- **Work instruction**:
Starting at the line that has "7. Bank 0. Could" and stopping after the line that has "lines left out.", reproduce the listing below exactly; omit everything else.

- **Records provided**:
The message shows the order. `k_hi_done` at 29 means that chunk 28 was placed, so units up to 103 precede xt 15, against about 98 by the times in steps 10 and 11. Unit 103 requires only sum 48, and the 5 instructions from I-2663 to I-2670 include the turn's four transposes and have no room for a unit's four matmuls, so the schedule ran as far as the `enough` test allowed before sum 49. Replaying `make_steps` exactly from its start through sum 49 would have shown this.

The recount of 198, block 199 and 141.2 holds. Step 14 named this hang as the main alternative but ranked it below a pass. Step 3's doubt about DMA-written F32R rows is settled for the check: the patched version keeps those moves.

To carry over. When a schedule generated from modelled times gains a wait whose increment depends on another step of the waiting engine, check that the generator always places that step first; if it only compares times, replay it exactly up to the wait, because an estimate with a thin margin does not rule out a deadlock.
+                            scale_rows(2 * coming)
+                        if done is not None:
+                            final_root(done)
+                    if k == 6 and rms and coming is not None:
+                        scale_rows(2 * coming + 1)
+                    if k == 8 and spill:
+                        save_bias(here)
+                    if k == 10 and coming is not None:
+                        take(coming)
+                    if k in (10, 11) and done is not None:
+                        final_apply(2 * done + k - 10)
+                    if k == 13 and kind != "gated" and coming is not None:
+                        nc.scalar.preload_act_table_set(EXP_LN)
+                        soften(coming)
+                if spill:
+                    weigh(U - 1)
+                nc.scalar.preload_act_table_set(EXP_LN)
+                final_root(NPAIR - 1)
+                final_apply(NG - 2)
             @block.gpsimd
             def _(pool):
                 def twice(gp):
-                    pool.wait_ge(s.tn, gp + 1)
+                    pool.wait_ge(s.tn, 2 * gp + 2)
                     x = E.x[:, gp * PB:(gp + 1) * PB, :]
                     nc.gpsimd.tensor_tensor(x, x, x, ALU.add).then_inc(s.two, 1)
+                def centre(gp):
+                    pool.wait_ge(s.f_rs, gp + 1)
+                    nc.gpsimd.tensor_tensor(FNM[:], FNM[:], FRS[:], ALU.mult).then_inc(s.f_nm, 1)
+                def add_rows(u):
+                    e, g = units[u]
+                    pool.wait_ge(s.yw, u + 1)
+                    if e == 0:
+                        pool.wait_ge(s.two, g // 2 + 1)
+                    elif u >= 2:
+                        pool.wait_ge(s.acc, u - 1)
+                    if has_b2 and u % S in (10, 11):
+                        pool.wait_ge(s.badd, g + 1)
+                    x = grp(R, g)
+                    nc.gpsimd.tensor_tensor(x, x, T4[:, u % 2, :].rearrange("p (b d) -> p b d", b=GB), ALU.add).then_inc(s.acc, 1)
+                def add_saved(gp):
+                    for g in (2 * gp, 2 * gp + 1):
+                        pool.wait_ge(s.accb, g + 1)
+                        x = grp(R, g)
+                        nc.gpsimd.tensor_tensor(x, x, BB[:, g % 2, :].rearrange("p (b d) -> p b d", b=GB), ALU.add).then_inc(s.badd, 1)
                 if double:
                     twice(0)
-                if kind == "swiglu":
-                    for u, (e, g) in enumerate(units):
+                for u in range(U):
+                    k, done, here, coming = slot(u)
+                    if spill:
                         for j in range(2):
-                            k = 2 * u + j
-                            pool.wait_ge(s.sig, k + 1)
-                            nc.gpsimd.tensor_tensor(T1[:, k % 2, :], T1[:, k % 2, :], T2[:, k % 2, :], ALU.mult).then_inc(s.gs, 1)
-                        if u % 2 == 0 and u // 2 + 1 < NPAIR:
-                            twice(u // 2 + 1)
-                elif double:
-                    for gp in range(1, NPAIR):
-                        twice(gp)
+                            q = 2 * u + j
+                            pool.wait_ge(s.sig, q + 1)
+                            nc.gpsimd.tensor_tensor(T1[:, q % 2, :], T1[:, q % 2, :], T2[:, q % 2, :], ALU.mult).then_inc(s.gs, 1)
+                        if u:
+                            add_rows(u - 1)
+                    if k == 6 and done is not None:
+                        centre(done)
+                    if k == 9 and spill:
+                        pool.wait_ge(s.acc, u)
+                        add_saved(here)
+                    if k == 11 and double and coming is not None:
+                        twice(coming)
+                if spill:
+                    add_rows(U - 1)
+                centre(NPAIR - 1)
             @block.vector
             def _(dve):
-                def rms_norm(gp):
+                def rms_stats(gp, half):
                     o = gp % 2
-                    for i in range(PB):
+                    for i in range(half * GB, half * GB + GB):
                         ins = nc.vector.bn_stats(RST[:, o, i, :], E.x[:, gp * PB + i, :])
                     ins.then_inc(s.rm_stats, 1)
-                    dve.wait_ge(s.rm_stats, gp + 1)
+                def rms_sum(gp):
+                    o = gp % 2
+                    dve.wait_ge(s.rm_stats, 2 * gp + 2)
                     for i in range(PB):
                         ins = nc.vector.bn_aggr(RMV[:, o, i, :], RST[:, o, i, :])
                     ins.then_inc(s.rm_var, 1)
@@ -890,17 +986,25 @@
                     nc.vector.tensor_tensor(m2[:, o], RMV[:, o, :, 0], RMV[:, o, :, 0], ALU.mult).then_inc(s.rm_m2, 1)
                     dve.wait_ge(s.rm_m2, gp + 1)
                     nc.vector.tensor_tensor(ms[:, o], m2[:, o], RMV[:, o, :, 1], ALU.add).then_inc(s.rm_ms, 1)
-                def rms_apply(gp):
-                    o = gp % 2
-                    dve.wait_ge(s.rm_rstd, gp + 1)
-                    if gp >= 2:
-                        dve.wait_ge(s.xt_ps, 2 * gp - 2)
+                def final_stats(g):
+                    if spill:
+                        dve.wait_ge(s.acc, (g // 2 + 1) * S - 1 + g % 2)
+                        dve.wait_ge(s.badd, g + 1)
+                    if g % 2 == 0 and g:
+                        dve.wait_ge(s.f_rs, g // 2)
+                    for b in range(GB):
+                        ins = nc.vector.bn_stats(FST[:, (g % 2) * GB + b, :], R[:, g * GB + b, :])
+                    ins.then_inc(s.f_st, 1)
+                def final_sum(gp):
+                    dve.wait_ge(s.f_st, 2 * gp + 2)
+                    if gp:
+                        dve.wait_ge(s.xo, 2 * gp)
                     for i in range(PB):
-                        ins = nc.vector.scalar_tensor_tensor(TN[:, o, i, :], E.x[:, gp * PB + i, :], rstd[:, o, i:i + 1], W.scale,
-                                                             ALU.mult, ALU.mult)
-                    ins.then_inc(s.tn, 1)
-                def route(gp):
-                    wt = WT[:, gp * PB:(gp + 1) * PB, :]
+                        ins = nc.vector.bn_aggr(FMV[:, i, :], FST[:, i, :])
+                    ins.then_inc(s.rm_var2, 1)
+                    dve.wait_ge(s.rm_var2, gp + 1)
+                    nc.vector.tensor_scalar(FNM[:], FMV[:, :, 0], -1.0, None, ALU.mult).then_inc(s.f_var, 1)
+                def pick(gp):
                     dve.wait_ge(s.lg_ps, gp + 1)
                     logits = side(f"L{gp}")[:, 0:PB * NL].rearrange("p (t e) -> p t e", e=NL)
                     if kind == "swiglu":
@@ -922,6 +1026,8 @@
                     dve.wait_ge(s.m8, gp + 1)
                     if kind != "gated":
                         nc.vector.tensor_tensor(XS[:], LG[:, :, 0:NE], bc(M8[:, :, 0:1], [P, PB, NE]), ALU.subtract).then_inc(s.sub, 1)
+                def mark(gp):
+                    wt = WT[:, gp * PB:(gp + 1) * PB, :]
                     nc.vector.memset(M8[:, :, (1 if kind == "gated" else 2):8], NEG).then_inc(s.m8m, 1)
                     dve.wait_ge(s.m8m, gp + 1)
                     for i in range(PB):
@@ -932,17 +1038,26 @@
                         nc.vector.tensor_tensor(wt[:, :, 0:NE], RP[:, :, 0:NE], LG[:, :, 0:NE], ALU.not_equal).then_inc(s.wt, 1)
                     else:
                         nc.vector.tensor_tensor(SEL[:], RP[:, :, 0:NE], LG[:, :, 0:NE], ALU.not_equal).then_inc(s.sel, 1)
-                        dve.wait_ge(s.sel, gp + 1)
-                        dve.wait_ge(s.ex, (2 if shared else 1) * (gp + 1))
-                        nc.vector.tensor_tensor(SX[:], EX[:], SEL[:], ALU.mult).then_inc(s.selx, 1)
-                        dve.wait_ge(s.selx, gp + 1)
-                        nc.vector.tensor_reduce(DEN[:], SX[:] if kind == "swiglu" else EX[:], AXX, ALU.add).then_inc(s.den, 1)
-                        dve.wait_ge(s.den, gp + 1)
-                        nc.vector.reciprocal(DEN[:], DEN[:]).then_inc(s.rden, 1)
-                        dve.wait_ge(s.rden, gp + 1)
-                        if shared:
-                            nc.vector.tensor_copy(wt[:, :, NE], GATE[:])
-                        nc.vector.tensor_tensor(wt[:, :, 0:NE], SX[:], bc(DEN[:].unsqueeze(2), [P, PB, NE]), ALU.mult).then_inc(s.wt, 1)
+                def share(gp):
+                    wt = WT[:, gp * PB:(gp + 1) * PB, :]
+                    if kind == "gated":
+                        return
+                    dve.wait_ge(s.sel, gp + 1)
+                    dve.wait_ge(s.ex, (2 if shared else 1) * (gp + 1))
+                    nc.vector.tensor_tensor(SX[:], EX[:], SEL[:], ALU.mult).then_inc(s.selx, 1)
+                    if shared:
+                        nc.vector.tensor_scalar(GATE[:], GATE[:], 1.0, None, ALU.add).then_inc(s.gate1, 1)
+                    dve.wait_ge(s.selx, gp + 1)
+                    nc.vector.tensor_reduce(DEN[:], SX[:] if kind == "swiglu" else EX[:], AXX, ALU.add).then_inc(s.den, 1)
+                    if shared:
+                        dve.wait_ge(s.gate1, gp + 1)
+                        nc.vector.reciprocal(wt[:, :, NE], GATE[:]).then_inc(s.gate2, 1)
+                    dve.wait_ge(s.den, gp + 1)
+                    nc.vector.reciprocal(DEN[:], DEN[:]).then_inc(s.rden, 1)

* * *

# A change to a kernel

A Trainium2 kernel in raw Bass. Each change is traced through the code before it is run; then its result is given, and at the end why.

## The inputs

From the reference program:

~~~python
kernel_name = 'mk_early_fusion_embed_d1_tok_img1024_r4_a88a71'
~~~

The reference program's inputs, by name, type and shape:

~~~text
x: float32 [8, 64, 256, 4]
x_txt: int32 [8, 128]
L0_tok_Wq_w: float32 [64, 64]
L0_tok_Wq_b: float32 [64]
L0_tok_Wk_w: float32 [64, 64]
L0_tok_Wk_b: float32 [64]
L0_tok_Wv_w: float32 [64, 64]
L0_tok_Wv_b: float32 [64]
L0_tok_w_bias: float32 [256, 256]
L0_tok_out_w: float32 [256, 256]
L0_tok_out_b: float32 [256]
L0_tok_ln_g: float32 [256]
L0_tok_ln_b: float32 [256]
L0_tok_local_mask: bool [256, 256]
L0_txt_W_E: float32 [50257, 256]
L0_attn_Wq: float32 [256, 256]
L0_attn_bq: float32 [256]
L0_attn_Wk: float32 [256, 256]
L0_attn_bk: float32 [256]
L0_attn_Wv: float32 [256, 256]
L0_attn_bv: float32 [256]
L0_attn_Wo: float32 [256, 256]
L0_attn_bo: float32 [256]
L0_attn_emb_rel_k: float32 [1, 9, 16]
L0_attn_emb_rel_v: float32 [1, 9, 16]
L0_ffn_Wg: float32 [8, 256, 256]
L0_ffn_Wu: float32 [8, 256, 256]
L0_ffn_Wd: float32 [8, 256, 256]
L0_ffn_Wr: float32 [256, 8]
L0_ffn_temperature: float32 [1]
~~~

---

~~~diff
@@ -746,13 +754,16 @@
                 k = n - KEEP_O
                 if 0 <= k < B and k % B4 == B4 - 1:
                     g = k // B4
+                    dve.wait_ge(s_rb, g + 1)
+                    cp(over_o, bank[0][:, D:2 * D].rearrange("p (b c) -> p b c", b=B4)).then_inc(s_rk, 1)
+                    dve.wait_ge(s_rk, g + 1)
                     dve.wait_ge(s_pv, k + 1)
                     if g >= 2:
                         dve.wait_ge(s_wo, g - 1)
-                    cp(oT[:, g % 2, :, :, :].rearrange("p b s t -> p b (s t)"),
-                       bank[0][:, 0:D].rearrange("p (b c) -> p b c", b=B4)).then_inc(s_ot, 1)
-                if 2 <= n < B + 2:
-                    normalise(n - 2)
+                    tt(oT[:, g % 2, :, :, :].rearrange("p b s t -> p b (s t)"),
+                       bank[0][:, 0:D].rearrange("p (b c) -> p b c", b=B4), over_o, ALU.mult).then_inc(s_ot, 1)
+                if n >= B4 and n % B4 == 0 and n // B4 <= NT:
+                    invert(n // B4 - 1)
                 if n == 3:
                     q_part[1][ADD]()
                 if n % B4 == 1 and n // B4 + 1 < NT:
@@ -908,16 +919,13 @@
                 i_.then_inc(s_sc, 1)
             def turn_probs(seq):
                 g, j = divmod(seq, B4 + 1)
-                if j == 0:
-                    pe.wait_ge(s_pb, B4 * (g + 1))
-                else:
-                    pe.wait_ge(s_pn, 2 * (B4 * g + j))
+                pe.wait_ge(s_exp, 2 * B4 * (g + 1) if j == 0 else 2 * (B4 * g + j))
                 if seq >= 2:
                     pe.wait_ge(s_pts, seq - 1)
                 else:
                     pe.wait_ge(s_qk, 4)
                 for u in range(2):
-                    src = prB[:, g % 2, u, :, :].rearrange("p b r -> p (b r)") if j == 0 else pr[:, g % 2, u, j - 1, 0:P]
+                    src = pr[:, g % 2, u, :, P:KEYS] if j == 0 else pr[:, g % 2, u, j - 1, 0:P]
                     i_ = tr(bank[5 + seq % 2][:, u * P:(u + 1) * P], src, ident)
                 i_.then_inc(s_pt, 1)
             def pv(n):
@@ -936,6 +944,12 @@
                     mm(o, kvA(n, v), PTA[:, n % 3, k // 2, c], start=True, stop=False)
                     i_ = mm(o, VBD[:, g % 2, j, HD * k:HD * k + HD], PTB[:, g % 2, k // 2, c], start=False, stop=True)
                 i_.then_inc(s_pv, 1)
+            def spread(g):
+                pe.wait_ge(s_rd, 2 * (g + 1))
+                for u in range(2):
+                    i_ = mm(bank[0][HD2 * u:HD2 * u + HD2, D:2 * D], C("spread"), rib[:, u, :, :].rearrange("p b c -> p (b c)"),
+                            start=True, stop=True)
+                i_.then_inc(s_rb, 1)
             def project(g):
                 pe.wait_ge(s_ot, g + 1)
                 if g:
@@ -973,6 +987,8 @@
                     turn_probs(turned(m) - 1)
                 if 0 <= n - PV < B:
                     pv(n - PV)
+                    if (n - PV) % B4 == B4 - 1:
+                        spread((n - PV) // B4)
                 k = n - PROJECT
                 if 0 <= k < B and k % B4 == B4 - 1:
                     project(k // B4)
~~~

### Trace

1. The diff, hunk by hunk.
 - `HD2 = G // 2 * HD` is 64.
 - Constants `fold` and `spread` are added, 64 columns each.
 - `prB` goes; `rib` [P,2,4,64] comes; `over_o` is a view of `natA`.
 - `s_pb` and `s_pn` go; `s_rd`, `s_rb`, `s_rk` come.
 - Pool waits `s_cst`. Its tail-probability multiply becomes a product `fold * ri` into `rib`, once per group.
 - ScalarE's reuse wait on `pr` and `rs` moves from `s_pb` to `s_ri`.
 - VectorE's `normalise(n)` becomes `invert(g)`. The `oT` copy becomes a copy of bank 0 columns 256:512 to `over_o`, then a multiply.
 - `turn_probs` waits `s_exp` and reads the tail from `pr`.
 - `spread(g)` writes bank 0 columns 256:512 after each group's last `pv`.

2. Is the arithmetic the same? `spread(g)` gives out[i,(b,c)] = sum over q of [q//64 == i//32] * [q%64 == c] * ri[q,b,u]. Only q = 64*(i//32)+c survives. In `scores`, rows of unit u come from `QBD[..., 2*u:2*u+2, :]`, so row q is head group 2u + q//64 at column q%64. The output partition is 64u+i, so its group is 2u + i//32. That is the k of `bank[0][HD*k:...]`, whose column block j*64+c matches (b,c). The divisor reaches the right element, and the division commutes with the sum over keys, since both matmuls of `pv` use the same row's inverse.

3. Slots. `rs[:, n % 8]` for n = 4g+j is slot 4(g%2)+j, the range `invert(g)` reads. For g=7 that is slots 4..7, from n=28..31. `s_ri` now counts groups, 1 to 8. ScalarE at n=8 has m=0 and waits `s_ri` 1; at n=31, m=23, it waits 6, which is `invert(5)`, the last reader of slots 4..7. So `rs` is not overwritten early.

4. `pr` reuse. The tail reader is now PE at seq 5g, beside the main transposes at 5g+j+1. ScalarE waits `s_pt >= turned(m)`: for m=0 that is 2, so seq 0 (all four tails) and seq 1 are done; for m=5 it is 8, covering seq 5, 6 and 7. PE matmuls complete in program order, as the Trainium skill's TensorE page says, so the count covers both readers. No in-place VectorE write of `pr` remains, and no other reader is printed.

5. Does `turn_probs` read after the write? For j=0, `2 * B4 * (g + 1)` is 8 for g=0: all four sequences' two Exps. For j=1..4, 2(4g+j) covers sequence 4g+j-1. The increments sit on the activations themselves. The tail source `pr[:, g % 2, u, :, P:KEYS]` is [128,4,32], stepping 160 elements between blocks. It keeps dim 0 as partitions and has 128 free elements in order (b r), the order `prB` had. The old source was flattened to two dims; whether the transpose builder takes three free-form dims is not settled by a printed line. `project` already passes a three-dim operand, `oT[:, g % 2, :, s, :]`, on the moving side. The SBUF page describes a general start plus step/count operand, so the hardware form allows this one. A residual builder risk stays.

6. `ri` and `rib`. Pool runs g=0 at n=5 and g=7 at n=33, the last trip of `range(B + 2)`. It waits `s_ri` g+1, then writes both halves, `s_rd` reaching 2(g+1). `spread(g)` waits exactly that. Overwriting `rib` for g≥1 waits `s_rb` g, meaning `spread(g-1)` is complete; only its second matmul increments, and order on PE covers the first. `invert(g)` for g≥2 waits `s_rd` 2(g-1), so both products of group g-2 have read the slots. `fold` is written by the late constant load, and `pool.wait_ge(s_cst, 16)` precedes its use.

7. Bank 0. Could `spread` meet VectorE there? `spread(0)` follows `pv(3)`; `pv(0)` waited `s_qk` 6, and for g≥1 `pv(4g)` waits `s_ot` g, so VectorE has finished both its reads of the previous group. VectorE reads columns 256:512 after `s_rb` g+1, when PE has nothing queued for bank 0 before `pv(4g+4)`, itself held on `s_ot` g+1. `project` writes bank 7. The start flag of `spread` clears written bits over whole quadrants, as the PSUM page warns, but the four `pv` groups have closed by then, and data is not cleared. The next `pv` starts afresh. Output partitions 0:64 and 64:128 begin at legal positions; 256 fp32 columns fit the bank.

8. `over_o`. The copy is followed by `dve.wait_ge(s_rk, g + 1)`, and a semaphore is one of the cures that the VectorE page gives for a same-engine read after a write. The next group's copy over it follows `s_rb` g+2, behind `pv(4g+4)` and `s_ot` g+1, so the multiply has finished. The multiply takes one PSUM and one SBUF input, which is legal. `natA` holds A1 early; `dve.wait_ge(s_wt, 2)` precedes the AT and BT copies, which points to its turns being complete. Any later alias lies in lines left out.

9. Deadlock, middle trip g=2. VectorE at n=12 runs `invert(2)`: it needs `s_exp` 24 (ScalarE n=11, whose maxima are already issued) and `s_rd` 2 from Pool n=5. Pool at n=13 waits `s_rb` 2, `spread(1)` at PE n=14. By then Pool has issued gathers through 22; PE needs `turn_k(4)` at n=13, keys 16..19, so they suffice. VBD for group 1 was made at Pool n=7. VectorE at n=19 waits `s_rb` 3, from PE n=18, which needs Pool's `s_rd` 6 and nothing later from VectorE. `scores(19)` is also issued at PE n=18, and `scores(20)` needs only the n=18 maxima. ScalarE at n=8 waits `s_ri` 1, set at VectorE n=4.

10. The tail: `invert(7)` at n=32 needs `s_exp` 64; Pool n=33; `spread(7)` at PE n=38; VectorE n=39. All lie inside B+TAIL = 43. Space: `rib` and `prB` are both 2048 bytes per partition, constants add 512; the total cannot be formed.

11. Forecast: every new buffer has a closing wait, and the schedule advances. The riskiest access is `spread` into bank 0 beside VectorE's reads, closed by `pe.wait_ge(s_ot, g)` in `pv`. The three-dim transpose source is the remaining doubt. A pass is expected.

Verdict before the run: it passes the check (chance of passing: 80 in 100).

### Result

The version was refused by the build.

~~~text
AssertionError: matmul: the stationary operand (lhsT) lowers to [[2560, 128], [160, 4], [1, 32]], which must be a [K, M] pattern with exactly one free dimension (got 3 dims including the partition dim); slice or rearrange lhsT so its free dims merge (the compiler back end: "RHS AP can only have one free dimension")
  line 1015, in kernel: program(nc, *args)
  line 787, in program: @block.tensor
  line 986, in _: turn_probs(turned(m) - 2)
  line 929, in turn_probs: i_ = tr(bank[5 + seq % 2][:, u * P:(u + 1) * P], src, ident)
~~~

- **Exercise result**:
7. Bank 0. Could `spread` meet VectorE there? `spread(0)` follows `pv(3)`; `pv(0)` waited `s_qk` 6, and for g≥1 `pv(4g)` waits `s_ot` g, so VectorE has finished both its reads of the previous group. VectorE reads columns 256:512 after `s_rb` g+1, when PE has nothing queued for bank 0 before `pv(4g+4)`, itself held on `s_ot` g+1. `project` writes bank 7. The start flag of `spread` clears written bits over whole quadrants, as the PSUM page warns, but the four `pv` groups have closed by then, and data is not cleared. The next `pv` starts afresh. Output partitions 0:64 and 64:128 begin at legal positions; 256 fp32 columns fit the bank.

8. `over_o`. The copy is followed by `dve.wait_ge(s_rk, g + 1)`, and a semaphore is one of the cures that the VectorE page gives for a same-engine read after a write. The next group's copy over it follows `s_rb` g+2, behind `pv(4g+4)` and `s_ot` g+1, so the multiply has finished. The multiply takes one PSUM and one SBUF input, which is legal. `natA` holds A1 early; `dve.wait_ge(s_wt, 2)` precedes the AT and BT copies, which points to its turns being complete. Any later alias lies in lines left out.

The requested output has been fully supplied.